Creating a SchemaRDD from an existing API

2014-11-27 Thread Niranda Perera
Hi,

I am evaluating Spark for an analytic component where we do batch
processing of data using SQL.

So, I am particularly interested in Spark SQL and in creating a SchemaRDD
from an existing API [1].

This API exposes elements in a database as datasources. Using the methods
allowed by this data source, we can access and edit data.

So, I want to create a custom SchemaRDD using the methods and provisions of
this API. I tried going through Spark documentation and the Java Docs, but
unfortunately, I was unable to come to a final conclusion if this was
actually possible.

I would like to ask the Spark Devs,
1. As of the current Spark release, can we make a custom SchemaRDD?
2. What is the extension point to a custom SchemaRDD? or are there
particular interfaces?
3. Could you please point me the specific docs regarding this matter?

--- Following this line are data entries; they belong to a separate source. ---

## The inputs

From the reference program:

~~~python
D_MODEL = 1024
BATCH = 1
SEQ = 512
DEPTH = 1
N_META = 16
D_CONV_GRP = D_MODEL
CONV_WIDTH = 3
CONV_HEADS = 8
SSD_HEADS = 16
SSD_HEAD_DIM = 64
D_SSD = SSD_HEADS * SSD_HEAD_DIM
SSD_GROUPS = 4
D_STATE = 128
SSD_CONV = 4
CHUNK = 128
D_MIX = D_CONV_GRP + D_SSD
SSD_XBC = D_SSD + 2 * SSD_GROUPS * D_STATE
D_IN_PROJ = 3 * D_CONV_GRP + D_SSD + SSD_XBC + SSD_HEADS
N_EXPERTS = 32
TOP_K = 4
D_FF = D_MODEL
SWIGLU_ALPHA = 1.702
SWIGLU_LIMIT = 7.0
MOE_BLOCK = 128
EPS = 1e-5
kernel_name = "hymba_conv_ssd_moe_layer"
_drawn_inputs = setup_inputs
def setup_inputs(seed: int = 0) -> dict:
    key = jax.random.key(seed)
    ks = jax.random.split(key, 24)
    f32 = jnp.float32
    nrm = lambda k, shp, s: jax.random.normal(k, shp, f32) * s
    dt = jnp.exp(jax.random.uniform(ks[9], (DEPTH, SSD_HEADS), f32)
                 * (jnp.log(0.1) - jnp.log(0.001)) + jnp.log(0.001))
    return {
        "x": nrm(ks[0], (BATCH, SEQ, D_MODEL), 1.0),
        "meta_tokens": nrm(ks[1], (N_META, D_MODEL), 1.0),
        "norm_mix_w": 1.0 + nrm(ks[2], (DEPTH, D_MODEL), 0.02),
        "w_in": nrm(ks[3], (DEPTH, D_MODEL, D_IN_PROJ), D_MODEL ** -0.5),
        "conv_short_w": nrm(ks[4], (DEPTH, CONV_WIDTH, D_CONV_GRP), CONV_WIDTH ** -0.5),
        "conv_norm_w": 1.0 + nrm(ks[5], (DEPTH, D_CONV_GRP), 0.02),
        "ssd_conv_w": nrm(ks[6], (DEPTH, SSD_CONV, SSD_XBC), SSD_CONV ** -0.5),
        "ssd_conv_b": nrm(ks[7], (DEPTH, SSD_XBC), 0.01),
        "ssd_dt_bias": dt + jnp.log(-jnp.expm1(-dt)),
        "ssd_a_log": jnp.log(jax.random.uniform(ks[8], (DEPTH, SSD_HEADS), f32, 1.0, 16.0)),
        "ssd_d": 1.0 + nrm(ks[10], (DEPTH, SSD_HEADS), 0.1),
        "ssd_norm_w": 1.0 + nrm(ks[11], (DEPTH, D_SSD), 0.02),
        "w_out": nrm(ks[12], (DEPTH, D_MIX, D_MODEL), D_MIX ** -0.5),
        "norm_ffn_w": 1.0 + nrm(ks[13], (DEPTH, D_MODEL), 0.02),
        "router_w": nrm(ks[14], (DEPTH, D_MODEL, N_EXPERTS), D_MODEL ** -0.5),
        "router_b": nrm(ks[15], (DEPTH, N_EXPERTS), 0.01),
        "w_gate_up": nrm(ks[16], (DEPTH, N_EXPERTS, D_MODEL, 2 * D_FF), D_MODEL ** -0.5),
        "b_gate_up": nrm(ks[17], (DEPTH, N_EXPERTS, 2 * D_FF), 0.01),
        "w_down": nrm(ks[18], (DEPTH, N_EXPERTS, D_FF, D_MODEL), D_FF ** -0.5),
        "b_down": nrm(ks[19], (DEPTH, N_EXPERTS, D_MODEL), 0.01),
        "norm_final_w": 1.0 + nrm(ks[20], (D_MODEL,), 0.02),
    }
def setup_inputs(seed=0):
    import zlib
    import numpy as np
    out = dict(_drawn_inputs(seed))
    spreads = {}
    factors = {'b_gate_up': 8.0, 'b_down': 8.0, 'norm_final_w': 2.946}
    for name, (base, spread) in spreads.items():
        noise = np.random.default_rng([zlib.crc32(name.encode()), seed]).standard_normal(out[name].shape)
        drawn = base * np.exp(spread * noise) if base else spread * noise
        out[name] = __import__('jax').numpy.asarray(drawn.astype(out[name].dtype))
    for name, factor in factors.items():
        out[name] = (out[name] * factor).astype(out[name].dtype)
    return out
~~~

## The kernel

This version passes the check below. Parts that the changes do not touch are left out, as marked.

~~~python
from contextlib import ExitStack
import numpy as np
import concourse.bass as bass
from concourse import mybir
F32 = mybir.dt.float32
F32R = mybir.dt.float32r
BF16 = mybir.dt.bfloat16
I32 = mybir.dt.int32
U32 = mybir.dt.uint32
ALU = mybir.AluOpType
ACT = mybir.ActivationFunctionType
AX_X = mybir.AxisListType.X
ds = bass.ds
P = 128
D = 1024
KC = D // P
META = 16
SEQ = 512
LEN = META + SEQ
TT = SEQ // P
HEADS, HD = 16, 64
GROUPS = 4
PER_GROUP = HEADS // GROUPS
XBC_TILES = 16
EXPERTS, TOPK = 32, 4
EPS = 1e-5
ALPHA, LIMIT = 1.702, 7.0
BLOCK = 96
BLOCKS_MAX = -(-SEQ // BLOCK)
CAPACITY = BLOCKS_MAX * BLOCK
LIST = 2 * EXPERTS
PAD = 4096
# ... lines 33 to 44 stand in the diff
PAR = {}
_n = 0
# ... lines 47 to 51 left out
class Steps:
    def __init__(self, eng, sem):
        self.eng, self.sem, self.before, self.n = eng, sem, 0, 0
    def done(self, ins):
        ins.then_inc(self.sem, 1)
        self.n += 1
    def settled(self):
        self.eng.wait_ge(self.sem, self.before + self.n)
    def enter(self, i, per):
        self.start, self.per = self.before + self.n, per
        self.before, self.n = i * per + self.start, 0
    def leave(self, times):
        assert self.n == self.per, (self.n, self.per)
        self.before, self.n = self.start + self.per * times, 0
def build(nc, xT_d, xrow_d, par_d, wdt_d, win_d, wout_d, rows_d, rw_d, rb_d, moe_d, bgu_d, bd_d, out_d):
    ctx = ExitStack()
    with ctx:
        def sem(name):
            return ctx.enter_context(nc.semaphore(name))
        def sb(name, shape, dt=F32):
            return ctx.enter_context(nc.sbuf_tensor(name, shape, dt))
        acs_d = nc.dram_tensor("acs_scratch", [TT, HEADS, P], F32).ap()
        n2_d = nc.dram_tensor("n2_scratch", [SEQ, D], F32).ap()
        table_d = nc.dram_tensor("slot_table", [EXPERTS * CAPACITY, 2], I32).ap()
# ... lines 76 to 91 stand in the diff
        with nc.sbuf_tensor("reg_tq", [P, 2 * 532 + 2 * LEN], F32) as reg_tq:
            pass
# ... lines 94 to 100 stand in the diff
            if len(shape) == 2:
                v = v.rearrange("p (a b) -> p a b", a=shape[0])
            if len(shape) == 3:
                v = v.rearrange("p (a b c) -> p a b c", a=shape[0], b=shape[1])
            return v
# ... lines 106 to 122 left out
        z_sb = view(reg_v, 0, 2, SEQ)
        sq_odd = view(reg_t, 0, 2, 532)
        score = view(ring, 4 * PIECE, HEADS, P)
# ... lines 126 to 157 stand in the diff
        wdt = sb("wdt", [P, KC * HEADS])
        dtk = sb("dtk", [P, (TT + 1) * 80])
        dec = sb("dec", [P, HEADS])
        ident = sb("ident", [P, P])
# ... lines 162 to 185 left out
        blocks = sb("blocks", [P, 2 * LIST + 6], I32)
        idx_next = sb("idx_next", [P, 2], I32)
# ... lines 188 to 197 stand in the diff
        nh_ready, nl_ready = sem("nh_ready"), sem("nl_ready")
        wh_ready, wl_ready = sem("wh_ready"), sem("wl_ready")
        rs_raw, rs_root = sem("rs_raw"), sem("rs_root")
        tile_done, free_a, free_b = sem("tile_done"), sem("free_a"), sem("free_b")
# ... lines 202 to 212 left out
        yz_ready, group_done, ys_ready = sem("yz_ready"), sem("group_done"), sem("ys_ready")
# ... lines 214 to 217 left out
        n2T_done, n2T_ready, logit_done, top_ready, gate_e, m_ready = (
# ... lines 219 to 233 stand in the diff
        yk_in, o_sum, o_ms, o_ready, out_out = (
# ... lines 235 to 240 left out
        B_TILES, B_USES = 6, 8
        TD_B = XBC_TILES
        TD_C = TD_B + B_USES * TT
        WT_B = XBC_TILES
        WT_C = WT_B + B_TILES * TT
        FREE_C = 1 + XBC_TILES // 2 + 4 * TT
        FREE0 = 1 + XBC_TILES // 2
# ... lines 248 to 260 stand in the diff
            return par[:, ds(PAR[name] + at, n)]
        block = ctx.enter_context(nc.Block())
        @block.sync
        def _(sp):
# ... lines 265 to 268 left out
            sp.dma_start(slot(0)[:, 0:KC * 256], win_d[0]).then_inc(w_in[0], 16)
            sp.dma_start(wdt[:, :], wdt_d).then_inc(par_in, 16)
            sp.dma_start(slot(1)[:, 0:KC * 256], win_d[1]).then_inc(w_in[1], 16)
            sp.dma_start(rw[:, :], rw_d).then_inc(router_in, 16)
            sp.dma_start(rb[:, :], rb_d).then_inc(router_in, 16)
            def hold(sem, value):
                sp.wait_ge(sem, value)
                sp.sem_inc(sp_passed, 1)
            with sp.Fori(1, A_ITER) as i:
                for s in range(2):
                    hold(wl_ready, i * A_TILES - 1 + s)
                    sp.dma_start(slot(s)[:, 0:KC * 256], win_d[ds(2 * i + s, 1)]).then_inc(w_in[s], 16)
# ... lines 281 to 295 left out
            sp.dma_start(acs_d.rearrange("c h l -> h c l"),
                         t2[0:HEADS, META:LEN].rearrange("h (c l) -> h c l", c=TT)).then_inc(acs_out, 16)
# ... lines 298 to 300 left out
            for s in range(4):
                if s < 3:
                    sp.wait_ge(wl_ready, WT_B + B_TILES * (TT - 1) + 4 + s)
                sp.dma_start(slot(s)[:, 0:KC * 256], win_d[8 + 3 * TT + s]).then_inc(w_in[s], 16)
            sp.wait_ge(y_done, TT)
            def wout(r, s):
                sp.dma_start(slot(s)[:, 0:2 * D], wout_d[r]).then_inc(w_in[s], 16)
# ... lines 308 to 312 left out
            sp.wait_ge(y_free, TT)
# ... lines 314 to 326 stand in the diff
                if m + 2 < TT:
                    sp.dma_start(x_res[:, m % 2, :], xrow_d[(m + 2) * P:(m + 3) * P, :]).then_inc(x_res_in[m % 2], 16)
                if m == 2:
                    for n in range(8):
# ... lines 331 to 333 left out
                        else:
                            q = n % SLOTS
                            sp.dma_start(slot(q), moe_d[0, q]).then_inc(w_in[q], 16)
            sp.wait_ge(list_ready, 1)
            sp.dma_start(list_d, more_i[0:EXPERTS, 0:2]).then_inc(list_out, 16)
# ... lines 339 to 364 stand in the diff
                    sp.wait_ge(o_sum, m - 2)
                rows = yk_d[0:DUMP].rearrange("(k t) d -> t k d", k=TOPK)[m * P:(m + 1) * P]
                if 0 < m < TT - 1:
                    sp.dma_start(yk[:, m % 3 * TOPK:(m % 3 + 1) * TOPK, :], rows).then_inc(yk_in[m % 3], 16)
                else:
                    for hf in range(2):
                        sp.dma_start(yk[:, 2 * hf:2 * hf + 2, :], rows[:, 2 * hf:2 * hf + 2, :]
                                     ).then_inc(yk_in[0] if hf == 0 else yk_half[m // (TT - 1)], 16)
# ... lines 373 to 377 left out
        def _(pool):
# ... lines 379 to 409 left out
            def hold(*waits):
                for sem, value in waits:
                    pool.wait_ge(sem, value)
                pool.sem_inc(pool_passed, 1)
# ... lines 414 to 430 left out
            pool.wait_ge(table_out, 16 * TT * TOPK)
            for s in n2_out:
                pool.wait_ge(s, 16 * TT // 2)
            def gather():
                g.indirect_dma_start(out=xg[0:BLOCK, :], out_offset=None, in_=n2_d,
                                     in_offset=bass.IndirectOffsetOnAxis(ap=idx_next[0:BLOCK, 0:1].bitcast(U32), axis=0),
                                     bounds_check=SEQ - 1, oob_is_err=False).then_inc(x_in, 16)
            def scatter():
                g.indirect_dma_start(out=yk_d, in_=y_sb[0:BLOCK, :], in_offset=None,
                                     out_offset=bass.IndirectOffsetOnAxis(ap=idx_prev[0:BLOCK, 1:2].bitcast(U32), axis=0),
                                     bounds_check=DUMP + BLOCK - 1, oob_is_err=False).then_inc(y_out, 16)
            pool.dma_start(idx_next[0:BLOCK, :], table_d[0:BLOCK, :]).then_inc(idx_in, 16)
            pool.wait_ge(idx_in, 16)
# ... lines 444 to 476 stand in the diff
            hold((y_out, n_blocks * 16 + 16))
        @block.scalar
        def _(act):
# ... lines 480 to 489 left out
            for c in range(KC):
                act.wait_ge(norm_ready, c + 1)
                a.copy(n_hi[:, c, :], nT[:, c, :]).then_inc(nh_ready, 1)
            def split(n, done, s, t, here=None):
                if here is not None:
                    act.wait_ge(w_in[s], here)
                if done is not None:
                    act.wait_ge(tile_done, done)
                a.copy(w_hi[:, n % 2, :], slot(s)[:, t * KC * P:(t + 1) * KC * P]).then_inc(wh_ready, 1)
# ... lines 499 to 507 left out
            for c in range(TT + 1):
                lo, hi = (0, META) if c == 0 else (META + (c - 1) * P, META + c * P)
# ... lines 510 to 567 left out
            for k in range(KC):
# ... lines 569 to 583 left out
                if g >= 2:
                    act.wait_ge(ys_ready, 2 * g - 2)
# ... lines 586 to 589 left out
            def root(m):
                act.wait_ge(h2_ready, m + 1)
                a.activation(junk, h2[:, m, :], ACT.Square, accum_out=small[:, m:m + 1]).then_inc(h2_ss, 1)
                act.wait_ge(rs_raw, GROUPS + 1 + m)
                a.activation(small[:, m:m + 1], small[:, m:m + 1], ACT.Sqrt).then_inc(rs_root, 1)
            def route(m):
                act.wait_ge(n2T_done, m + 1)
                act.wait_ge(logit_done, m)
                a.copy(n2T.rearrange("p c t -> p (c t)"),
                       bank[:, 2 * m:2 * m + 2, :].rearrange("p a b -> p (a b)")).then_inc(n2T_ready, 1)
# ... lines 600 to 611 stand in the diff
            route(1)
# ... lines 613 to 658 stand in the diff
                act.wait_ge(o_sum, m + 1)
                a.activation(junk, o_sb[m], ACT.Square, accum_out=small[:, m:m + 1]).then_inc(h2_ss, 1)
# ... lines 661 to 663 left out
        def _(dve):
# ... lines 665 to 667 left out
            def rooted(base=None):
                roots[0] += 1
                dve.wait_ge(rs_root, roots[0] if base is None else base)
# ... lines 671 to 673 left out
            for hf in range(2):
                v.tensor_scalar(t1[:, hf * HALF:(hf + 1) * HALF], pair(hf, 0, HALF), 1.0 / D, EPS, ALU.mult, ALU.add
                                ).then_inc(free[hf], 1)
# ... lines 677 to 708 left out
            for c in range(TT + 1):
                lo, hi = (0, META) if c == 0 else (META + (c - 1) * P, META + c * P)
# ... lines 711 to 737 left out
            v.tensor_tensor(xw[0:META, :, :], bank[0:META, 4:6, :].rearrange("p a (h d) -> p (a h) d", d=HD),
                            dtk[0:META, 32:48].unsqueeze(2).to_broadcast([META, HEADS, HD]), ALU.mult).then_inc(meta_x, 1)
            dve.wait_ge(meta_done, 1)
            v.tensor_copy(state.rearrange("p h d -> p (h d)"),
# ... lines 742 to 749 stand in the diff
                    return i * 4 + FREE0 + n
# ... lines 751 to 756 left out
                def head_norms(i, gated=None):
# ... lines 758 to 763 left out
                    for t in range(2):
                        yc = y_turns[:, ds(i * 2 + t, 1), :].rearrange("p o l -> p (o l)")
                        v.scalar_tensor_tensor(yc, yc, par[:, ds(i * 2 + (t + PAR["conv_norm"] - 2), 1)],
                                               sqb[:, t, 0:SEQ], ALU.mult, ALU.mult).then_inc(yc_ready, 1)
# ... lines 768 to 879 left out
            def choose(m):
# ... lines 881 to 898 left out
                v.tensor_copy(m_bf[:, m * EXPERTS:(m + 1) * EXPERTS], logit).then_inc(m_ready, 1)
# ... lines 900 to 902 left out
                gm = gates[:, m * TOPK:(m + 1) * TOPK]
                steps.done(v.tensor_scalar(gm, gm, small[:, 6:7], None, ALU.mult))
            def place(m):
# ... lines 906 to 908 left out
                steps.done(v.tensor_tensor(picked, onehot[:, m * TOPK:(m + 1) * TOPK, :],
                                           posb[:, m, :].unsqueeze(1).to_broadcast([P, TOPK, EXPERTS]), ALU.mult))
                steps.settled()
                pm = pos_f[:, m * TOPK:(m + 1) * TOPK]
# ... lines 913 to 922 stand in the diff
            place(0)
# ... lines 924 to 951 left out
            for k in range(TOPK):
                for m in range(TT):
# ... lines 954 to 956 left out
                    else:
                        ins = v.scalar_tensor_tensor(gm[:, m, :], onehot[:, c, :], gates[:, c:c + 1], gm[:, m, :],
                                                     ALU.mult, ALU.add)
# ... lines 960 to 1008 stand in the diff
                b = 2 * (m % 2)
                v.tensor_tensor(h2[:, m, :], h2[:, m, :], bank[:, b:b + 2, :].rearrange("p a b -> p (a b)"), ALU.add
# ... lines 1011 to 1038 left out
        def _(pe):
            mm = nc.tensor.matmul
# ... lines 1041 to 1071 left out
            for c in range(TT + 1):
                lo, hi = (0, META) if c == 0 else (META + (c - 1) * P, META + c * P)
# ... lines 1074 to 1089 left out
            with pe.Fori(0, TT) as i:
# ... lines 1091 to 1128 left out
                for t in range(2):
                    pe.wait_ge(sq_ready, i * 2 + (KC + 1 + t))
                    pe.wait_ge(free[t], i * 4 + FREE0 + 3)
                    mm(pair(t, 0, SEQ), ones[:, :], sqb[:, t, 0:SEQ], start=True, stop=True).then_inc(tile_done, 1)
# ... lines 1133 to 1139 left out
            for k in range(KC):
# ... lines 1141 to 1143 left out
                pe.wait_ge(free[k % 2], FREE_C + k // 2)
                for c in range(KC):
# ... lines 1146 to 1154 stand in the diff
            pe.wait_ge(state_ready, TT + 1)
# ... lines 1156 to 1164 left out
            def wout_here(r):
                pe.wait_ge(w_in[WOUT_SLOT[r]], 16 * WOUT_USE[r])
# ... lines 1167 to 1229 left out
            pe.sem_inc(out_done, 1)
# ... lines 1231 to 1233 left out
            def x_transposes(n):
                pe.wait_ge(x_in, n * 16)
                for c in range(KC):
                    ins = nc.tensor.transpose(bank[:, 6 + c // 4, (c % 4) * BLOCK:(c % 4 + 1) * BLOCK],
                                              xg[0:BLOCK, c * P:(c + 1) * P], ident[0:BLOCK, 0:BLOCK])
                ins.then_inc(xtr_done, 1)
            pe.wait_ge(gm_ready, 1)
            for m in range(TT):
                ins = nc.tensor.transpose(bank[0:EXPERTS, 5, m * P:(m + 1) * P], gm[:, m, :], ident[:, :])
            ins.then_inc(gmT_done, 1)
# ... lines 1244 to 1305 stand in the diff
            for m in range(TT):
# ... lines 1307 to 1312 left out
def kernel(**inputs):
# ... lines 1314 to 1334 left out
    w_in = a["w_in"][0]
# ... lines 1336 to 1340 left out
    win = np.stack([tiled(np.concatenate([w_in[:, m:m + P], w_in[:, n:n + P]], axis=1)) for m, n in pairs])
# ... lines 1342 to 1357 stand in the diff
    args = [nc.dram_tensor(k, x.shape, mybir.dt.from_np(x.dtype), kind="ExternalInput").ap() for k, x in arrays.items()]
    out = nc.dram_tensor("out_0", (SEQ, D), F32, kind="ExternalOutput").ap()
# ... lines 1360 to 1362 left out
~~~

Your help in this regard is highly appreciated.

Cheers

[1]
https://github.com/wso2-dev/carbon-analytics/tree/master/components/xanalytics

-- 
*Niranda Perera*
Software Engineer, WSO2 Inc.
Mobile: +94-71-554-8430
Twitter: @n1r44 <https://twitter.com/N1R44>


Re: Creating a SchemaRDD from an existing API

2014-11-28 Thread Michael Armbrust
You probably don't need to create a new kind of SchemaRDD.  Instead I'd
suggest taking a look at the data sources API that we are adding in Spark
1.2.  There is not a ton of documentation, but the test cases show how to
implement the various interfaces
<https://github.com/apache/spark/tree/master/sql/core/src/test/scala/org/apache/spark/sql/sources>,
and there is an example library for reading Avro data
<https://github.com/databricks/spark-avro>.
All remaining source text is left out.